What you should do:
Below is a block of records. Copy every line in it that contains the word "depends".

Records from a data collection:

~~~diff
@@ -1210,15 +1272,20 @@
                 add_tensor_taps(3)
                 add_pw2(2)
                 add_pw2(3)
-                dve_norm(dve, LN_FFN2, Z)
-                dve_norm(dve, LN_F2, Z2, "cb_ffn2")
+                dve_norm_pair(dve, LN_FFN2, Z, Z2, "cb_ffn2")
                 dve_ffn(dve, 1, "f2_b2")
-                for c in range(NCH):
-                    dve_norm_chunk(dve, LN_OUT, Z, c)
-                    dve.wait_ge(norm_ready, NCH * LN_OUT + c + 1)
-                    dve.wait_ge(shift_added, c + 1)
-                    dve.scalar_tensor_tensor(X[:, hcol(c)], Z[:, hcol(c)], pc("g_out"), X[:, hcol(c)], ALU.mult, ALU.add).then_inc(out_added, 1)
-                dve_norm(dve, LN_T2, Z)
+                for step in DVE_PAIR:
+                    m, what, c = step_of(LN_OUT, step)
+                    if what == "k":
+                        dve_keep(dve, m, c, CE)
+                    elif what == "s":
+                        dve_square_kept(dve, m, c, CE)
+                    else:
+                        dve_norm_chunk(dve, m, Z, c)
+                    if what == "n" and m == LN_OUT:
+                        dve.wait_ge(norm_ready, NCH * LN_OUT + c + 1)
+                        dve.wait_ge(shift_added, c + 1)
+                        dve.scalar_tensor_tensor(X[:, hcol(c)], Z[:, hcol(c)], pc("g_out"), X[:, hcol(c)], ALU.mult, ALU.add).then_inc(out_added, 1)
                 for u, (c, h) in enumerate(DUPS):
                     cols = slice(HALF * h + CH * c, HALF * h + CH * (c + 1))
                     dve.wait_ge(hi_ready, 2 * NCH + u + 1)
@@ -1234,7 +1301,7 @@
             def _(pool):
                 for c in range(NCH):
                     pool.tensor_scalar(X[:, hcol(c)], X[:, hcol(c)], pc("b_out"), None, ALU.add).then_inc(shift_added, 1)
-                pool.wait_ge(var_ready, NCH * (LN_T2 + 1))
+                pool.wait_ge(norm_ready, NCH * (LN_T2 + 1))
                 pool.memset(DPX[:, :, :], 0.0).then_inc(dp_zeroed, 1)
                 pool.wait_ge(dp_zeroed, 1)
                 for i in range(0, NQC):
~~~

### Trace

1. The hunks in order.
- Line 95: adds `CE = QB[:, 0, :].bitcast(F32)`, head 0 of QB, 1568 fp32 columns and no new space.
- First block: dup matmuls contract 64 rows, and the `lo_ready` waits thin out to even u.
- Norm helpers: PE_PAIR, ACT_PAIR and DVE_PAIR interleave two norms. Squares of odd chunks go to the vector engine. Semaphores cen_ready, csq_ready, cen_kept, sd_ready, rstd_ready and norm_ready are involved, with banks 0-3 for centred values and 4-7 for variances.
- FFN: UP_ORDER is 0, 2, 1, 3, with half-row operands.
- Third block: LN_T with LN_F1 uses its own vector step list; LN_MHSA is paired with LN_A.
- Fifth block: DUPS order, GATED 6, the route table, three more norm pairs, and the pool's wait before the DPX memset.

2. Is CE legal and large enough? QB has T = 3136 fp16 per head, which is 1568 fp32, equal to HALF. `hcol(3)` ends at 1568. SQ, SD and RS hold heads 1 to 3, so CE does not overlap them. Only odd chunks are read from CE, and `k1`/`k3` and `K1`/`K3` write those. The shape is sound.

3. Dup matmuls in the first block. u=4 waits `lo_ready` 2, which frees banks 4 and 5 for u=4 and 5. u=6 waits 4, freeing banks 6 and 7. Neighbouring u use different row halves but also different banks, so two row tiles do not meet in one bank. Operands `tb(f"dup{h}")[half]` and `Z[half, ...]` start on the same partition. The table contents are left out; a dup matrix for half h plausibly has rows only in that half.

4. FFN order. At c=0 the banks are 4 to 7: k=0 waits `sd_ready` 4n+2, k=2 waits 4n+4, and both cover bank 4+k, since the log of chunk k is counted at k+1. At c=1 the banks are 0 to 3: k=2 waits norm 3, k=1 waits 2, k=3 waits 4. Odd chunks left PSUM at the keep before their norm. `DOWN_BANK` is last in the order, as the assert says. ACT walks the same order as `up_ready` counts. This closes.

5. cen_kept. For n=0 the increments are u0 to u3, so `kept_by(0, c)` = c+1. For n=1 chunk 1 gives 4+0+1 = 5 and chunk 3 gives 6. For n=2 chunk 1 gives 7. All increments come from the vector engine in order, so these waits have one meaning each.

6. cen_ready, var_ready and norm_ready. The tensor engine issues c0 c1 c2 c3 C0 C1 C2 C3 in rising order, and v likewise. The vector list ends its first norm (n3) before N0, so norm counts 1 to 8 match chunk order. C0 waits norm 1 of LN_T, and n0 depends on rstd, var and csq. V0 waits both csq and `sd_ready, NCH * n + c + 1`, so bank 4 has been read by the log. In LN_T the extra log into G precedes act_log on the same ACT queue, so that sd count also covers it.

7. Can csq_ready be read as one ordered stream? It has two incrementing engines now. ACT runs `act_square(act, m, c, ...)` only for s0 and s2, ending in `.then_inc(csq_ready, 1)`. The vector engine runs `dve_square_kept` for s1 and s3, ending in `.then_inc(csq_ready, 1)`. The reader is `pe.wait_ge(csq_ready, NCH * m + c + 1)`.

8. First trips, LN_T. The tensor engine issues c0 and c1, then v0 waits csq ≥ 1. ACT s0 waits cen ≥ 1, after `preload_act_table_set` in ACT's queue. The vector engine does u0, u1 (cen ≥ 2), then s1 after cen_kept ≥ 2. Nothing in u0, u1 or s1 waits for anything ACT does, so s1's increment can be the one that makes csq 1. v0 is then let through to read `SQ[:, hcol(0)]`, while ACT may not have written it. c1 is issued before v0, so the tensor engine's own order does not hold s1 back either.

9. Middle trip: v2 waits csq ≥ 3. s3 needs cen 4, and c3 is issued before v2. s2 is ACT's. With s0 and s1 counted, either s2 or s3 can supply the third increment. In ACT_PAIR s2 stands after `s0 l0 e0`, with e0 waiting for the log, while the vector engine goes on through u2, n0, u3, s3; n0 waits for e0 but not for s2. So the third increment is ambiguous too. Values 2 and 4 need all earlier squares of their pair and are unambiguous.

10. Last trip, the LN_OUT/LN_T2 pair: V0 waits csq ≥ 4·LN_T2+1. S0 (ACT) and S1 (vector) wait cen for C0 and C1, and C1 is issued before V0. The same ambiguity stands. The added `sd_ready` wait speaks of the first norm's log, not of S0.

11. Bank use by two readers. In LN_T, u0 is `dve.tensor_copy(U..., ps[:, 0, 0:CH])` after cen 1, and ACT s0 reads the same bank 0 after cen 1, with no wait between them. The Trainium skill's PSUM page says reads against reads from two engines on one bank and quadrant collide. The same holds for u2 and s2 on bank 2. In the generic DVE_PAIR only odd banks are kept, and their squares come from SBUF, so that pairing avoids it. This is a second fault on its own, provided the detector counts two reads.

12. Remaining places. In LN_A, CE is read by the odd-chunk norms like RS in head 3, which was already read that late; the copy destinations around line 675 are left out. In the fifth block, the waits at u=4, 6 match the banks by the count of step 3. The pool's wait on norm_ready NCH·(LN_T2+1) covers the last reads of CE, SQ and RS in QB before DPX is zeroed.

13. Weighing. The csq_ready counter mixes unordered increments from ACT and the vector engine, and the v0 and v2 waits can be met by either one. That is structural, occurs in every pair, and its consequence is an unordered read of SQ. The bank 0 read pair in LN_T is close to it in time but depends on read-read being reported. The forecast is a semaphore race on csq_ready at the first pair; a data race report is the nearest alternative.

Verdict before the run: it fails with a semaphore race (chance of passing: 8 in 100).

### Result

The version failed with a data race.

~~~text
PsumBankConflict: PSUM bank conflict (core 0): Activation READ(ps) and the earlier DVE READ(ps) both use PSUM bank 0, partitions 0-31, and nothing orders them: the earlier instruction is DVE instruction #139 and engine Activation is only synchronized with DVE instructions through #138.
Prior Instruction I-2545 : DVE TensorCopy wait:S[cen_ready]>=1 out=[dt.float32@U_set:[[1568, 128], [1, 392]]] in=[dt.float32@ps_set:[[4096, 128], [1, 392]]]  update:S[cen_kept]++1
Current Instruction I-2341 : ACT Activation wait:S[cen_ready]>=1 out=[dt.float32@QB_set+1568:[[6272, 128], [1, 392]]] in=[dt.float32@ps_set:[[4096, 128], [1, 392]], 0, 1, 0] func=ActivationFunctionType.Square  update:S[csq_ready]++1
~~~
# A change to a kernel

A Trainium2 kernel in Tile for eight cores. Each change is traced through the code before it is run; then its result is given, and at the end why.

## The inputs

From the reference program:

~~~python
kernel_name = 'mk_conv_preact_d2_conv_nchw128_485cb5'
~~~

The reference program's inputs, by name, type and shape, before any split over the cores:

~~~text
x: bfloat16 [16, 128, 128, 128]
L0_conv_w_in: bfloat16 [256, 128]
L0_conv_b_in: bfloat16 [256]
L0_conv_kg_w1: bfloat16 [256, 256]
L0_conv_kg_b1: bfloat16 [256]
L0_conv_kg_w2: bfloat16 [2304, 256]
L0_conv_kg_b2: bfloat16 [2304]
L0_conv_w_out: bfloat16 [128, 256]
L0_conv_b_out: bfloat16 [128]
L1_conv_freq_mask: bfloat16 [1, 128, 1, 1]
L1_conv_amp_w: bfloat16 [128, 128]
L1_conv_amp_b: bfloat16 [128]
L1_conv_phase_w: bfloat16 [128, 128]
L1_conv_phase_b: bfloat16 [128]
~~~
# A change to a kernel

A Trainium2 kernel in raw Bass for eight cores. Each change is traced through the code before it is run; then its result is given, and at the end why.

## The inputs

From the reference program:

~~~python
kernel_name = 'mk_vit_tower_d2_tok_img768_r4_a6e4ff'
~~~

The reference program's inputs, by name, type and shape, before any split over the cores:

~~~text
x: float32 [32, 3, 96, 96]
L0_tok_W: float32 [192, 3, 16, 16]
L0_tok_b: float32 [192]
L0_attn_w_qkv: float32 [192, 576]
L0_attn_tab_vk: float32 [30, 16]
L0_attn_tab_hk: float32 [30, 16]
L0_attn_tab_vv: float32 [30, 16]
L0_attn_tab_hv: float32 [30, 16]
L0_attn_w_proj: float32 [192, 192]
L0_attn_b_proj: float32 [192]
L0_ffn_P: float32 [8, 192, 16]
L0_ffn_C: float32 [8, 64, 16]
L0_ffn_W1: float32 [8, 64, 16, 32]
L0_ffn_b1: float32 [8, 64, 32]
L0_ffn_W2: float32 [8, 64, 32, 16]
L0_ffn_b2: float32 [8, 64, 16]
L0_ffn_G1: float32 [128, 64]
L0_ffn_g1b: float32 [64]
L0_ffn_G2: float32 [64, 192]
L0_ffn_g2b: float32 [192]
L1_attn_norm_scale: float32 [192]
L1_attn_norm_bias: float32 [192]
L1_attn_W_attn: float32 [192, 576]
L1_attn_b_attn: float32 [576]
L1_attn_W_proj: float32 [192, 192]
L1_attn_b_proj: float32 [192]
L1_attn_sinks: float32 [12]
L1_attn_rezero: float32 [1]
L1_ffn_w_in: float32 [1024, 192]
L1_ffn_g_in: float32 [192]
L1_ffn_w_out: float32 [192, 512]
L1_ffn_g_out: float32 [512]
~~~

Response to the exercise:
6. cen_ready, var_ready and norm_ready. The tensor engine issues c0 c1 c2 c3 C0 C1 C2 C3 in rising order, and v likewise. The vector list ends its first norm (n3) before N0, so norm counts 1 to 8 match chunk order. C0 waits norm 1 of LN_T, and n0 depends on rstd, var and csq. V0 waits both csq and `sd_ready, NCH * n + c + 1`, so bank 4 has been read by the log. In LN_T the extra log into G precedes act_log on the same ACT queue, so that sd count also covers it.
13. Weighing. The csq_ready counter mixes unordered increments from ACT and the vector engine, and the v0 and v2 waits can be met by either one. That is structural, occurs in every pair, and its consequence is an unordered read of SQ. The bank 0 read pair in LN_T is close to it in time but depends on read-read being reported. The forecast is a semaphore race on csq_ready at the first pair; a data race report is the nearest alternative.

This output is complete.